Step one is to teach robots to differentiate between obstacles and empty space.Once the researchers have taught the drone to see, they will need to teach it to make decisions. That involves grappling with the inherent ambiguity of visual data—with deciding whether that pattern of pixels ahead is a tree branch or a shadow. Drew Bagnell and Martial Hebert, roboticists at Carnegie Mellon University, are developing algorithms that will help the robot deal with visual ambiguity the way humans do: by making educated guesses. “They can say, ‘I’m 99 percent sure there’s a tree between 12 meters and 13 meters away,’ and make a decision anyway,” Bagnell says.

It will take a lot of computing power to make those decisions. The drone will have to process 30 images per second while contemplating its next move. LeCun says that a processor that can run his algorithms at a trillion operations per second would do the job, but the challenge is to build all that power into a computer light and efficient enough to fly. The best candidate is a processor that LeCun developed with Eugenio Culurciello of Purdue University: a low-power computer the size of a DVD case called NeuFlow, which LeCun is confident he’ll be able to speed up to a trillion operations per second by the group’s 2015 deadline.

Once they’ve built a robot that can learn, see and make decisions fast enough to avoid obstacles, they still have to teach it to fly. Russ Tedrake, an MIT roboticist, is already using motion-capture cameras and a full-scale prototype of the final drone to model the maneuvers it will need to perform. If the team succeeds, the result will be a robot that can descend into a forest and lose today’s drones in the trees.

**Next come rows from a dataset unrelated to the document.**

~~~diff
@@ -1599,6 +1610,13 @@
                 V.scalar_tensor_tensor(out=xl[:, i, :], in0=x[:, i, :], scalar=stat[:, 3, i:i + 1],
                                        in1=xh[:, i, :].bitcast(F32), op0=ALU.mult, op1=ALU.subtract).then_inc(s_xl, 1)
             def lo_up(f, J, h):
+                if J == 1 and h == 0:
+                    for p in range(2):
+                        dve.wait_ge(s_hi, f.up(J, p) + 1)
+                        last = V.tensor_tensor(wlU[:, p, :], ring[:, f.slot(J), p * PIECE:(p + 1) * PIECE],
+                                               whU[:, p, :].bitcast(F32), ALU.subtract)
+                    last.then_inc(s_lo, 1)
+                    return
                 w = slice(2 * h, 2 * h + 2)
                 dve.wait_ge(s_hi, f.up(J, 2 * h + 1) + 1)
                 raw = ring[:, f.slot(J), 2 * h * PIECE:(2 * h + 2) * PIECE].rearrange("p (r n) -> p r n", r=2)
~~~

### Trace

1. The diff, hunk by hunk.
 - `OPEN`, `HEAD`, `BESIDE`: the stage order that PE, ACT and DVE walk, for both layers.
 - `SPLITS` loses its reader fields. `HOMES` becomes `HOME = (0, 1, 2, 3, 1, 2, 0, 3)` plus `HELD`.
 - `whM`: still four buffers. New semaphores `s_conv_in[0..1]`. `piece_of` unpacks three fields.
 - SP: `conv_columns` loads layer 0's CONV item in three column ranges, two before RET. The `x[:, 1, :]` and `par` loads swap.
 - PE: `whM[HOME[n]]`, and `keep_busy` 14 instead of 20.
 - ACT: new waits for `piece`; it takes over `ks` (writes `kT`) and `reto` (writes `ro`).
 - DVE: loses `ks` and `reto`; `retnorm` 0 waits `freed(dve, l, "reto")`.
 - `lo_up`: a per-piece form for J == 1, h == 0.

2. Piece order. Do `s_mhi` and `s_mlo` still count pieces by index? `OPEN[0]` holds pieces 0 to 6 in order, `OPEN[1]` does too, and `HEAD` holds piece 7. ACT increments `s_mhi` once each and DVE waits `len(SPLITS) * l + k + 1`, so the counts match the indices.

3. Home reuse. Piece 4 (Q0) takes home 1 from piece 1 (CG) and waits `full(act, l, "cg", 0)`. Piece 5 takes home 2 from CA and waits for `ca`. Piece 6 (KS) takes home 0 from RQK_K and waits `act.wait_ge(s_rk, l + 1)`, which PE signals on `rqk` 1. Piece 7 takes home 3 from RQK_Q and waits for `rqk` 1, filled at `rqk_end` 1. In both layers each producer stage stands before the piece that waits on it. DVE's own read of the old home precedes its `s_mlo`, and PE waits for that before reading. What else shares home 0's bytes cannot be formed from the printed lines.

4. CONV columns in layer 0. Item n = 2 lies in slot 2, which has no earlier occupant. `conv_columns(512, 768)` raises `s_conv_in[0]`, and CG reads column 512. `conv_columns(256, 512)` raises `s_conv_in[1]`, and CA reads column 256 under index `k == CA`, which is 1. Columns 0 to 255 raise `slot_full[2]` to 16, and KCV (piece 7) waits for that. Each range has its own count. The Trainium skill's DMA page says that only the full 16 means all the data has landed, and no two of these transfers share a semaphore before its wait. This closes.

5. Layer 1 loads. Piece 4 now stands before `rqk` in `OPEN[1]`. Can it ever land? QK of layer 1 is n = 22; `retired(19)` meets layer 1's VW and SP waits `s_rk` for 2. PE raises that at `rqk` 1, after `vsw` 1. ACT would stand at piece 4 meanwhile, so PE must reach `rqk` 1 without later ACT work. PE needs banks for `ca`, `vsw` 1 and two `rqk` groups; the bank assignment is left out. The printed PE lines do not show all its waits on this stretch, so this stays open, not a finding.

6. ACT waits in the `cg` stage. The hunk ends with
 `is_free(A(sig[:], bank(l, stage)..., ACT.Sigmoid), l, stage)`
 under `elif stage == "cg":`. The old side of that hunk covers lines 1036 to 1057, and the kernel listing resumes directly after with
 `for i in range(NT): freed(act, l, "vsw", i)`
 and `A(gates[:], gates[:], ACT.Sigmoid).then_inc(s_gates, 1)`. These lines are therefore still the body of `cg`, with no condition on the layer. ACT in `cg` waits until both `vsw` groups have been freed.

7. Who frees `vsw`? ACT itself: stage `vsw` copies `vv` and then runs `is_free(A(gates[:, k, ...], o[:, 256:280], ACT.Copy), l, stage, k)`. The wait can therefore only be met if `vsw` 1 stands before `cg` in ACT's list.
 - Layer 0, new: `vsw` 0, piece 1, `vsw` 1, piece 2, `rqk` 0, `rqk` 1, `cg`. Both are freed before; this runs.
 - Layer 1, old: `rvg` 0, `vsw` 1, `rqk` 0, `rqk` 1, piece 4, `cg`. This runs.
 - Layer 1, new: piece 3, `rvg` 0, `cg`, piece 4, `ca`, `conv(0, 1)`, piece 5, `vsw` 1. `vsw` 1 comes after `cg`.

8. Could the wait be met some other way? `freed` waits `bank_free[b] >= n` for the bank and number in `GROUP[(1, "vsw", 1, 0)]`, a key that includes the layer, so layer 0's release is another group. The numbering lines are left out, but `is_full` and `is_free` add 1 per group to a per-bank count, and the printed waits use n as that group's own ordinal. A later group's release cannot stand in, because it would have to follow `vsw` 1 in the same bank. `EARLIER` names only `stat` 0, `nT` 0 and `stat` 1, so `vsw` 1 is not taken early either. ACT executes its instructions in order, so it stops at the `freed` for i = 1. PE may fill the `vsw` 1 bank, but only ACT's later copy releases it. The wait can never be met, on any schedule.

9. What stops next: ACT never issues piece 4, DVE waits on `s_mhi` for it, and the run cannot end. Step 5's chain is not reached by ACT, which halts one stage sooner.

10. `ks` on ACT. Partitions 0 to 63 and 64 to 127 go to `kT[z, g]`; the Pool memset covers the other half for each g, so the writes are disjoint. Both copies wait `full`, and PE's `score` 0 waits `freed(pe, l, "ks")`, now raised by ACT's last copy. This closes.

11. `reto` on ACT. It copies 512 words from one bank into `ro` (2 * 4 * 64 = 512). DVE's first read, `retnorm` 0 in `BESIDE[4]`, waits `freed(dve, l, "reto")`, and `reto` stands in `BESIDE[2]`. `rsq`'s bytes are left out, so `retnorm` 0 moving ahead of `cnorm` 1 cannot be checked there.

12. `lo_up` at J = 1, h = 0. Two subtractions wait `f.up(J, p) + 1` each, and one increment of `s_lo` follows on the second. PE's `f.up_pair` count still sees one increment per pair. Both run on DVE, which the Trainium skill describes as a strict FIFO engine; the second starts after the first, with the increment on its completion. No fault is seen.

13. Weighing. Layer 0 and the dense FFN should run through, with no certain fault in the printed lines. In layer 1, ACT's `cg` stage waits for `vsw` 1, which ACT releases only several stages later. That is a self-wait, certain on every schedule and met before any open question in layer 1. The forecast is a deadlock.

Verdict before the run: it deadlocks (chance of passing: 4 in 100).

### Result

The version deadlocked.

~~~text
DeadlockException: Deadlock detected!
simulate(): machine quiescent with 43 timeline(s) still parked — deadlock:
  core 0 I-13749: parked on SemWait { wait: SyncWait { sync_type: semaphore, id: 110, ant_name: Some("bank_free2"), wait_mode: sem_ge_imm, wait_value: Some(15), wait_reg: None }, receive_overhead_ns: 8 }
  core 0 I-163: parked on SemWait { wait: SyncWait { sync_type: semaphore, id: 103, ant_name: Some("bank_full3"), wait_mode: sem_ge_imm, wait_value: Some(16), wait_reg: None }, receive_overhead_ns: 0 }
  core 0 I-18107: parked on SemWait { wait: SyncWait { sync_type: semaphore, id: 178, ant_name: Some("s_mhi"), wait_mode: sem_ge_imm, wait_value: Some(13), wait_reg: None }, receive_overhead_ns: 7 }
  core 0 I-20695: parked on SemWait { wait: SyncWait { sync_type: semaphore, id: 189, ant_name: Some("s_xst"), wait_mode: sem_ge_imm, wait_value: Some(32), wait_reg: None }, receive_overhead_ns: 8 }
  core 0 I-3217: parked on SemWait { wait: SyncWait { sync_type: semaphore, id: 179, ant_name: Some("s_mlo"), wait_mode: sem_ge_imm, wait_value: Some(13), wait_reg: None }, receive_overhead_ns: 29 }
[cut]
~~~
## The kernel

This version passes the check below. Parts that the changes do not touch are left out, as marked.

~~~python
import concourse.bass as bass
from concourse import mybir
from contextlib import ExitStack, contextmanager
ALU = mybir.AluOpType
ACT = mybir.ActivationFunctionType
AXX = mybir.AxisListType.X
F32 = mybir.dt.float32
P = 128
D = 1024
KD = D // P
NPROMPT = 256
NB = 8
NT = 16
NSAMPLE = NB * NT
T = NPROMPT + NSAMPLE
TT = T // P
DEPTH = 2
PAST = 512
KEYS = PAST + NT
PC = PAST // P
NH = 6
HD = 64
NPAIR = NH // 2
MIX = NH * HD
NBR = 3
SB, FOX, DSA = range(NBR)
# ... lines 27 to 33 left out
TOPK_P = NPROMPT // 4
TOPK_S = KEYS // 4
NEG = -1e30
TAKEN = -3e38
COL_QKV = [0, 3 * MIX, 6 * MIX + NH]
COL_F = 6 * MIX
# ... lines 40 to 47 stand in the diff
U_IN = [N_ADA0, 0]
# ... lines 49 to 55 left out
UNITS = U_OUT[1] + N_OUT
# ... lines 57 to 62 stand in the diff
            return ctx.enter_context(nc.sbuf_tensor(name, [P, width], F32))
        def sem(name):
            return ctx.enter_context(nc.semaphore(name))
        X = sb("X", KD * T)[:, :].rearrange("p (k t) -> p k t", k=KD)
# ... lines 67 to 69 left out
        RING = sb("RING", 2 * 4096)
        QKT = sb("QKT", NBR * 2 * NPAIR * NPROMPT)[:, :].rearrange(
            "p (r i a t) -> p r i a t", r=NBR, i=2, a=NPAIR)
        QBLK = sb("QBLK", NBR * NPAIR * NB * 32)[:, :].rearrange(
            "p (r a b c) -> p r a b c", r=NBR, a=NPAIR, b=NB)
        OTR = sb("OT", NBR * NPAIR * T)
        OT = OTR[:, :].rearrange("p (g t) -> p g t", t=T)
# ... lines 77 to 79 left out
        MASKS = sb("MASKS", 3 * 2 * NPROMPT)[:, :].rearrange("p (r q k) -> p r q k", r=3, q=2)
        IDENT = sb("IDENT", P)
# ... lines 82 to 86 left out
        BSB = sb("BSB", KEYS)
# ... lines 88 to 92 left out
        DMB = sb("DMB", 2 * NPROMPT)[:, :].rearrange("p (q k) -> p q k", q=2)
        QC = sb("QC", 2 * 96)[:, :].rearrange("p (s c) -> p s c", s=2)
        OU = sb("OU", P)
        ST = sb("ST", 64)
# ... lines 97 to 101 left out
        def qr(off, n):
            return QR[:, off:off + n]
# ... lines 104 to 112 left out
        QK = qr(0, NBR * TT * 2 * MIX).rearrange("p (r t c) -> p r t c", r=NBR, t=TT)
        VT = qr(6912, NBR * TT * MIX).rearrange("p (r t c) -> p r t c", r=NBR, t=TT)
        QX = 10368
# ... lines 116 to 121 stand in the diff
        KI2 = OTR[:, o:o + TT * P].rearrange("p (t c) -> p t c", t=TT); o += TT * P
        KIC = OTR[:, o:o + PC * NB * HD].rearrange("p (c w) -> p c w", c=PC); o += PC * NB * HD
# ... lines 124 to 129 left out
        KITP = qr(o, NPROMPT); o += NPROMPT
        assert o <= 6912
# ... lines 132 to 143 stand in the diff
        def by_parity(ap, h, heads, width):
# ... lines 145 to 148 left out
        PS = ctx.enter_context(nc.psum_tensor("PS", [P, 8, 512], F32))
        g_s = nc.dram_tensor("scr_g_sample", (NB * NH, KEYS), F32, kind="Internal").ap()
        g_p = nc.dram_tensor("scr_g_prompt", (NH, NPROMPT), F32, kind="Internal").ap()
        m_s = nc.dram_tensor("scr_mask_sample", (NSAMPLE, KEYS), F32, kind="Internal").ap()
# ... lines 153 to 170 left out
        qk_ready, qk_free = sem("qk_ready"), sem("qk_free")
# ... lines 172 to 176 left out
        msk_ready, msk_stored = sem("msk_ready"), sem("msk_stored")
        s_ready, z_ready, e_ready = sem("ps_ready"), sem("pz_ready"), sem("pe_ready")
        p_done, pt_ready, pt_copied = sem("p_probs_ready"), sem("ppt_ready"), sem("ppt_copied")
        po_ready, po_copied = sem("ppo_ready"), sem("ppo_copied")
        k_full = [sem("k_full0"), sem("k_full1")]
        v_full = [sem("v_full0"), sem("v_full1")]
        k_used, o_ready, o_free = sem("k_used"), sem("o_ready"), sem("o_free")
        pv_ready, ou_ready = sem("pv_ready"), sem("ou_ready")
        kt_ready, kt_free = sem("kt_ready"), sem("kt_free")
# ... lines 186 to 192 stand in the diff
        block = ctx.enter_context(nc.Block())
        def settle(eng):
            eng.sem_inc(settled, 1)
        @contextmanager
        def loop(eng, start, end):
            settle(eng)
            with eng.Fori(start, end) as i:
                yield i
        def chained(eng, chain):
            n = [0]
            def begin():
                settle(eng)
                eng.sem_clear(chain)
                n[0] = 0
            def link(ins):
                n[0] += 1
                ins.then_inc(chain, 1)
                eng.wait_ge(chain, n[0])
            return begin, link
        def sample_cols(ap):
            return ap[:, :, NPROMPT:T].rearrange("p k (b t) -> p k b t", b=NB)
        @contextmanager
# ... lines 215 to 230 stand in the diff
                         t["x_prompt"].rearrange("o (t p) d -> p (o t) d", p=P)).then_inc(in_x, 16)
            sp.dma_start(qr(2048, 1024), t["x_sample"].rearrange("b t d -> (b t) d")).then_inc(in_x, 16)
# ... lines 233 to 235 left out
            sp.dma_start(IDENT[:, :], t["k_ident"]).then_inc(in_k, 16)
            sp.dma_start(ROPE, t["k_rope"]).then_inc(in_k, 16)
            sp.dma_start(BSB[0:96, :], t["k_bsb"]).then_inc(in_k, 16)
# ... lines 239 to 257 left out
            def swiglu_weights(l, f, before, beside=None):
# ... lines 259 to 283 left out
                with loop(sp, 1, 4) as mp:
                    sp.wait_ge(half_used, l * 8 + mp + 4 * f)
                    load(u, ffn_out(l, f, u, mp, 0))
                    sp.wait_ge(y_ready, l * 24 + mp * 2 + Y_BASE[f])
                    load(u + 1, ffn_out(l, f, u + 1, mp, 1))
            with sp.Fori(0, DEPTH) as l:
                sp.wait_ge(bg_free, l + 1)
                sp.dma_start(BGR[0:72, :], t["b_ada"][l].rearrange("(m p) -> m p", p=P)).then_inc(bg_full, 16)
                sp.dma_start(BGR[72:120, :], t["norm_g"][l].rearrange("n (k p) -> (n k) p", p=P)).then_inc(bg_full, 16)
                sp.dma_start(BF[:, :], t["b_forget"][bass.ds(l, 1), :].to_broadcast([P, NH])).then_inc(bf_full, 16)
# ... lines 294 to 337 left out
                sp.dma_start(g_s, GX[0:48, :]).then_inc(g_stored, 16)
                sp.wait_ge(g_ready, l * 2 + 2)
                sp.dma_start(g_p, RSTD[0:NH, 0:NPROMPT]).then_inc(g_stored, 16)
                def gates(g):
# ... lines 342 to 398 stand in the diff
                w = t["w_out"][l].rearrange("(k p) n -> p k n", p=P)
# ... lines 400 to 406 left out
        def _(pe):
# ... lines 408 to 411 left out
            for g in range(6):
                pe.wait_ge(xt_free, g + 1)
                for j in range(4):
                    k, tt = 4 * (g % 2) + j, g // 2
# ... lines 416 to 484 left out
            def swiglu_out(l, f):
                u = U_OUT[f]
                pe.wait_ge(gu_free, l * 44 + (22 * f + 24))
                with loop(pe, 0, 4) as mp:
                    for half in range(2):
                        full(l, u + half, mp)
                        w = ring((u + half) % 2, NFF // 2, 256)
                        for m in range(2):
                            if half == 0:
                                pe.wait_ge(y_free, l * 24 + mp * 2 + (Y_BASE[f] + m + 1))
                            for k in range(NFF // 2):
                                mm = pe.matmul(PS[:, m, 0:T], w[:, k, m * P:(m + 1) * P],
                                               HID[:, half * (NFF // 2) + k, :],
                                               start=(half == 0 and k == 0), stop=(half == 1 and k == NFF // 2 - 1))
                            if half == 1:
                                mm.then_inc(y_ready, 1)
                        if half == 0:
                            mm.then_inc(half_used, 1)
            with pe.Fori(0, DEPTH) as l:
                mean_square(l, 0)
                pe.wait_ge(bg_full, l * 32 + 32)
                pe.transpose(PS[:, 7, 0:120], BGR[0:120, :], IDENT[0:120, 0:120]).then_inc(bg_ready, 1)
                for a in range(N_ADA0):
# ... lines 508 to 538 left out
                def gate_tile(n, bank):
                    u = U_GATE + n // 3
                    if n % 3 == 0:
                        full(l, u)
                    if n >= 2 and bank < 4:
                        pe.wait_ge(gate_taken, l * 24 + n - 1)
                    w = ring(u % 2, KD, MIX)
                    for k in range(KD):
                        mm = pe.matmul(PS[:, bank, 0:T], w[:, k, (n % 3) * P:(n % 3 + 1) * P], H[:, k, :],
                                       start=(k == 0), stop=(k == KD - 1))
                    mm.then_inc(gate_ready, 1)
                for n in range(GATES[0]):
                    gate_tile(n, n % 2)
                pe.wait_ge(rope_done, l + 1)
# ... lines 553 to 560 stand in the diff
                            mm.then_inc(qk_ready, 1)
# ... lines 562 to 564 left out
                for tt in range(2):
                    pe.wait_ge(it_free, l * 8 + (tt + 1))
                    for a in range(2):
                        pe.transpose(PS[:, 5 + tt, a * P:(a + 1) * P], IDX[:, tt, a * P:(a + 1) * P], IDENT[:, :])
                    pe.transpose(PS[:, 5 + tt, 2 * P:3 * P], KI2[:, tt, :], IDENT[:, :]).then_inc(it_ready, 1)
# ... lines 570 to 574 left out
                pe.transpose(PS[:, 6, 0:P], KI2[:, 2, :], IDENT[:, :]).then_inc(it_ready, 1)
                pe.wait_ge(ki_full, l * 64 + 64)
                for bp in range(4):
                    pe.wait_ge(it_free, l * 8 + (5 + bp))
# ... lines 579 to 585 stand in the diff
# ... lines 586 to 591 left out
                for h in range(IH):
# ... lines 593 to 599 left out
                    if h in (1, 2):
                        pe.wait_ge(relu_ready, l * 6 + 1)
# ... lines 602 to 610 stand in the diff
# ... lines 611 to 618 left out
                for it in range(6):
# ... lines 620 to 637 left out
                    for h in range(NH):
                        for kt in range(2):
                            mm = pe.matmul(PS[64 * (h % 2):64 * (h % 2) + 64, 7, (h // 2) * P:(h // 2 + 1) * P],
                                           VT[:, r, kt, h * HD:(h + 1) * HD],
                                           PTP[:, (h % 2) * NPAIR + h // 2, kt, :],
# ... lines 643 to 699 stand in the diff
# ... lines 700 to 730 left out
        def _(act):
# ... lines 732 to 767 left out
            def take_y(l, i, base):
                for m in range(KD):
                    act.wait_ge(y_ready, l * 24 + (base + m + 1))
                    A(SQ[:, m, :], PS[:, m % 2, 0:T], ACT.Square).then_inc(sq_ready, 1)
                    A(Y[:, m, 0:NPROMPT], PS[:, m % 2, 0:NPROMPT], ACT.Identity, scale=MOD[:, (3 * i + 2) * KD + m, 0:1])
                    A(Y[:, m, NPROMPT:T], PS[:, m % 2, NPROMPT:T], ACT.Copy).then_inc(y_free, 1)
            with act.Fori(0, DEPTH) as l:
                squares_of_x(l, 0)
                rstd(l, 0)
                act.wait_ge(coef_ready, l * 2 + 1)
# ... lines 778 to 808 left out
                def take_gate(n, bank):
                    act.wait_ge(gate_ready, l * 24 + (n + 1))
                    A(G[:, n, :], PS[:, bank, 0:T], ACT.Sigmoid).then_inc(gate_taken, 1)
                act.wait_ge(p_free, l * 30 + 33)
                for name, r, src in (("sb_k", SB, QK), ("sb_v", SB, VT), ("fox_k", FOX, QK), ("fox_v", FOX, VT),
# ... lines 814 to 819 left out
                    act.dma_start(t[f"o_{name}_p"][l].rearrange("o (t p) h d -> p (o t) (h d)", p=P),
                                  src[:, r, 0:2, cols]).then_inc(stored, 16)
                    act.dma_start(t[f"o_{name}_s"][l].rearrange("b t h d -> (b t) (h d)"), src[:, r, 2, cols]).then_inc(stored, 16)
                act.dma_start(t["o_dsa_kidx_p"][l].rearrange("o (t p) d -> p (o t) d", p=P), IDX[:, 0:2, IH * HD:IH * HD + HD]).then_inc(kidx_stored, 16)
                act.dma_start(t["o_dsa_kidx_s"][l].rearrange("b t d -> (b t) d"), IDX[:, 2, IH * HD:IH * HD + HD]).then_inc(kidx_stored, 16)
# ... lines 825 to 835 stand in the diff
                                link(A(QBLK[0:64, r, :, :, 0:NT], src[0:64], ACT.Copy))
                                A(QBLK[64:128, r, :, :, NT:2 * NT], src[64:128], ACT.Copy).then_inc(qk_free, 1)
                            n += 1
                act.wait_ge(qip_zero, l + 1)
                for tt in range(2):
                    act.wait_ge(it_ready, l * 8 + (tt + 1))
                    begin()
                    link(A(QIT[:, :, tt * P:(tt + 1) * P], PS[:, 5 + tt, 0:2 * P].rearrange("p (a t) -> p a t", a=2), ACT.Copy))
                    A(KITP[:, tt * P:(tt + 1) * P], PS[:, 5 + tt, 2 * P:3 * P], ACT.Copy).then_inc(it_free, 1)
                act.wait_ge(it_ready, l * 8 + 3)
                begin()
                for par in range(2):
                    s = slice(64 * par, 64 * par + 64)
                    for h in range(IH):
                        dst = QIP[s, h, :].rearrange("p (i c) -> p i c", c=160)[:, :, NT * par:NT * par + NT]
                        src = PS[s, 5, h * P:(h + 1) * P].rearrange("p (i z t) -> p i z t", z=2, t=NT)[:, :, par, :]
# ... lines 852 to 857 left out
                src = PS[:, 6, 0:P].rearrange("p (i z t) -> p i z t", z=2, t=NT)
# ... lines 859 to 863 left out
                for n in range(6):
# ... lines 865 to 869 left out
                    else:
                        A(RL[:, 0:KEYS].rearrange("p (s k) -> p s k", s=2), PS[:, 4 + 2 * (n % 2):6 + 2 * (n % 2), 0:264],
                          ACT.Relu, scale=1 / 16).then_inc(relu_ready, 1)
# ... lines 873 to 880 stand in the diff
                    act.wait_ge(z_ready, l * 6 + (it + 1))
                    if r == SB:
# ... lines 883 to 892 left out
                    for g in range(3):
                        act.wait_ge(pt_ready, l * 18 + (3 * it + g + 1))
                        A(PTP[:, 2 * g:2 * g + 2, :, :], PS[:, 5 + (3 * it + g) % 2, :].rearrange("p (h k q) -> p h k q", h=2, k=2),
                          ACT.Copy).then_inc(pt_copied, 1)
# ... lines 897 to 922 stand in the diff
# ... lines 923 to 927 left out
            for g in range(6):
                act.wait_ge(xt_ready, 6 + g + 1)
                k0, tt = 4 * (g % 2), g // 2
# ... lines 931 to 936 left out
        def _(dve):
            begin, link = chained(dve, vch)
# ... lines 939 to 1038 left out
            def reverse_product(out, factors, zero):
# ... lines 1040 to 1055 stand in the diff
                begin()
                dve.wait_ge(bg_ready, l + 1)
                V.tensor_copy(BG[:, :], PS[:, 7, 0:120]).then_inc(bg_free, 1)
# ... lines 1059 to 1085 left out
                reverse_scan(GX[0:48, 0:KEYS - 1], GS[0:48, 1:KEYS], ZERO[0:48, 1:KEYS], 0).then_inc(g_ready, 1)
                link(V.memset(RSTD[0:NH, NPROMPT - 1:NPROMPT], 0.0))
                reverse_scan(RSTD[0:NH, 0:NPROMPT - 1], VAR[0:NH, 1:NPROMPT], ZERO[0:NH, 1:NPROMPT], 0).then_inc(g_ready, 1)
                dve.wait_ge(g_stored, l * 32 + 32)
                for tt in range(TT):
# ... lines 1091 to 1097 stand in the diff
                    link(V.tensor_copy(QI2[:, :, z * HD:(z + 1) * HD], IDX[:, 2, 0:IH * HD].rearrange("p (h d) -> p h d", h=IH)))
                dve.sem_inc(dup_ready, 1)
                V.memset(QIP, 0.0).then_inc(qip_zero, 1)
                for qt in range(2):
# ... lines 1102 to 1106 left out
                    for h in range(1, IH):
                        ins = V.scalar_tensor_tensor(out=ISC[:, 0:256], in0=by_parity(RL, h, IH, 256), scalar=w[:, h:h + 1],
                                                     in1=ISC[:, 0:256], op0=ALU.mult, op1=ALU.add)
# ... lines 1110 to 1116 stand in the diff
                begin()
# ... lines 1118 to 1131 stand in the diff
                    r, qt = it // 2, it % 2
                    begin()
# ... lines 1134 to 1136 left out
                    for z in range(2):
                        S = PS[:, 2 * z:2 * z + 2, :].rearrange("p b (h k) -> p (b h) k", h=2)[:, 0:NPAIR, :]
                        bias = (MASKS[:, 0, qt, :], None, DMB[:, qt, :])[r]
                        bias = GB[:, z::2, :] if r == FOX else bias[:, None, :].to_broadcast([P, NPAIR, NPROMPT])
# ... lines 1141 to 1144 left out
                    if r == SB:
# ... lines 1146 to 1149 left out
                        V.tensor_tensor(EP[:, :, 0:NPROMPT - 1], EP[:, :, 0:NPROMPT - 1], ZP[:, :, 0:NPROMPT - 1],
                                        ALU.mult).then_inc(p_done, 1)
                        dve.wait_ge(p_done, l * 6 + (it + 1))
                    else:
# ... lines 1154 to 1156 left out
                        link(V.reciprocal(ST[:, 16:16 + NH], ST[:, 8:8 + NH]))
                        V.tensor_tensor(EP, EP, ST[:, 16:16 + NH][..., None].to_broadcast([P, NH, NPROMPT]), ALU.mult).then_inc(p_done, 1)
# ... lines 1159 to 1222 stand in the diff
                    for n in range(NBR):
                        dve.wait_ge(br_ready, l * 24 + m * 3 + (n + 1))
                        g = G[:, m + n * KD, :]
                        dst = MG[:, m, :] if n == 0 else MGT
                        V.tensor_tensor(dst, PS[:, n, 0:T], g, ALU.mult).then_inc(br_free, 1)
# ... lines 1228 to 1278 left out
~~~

As the drone flies, its onboard camera will feed video to software that applies a series of filters to each frame. The first filters pick up patterns among small groups of pixels that indicate simple features, like edges. Next, another series of filters looks for larger patterns, building upward from individual pixels to objects to complex visual scenes. Within hundredths of a second, the software builds a low-resolution map of the scene ahead. Finally, it will compare the objects in view to ones it has “seen” before, classifying them as soon as it has enough information to make an educated guess.

Andrew Rosenblum wrote in the April issue about trucks that fight jet-fuel fires. He lives in Oakland, California.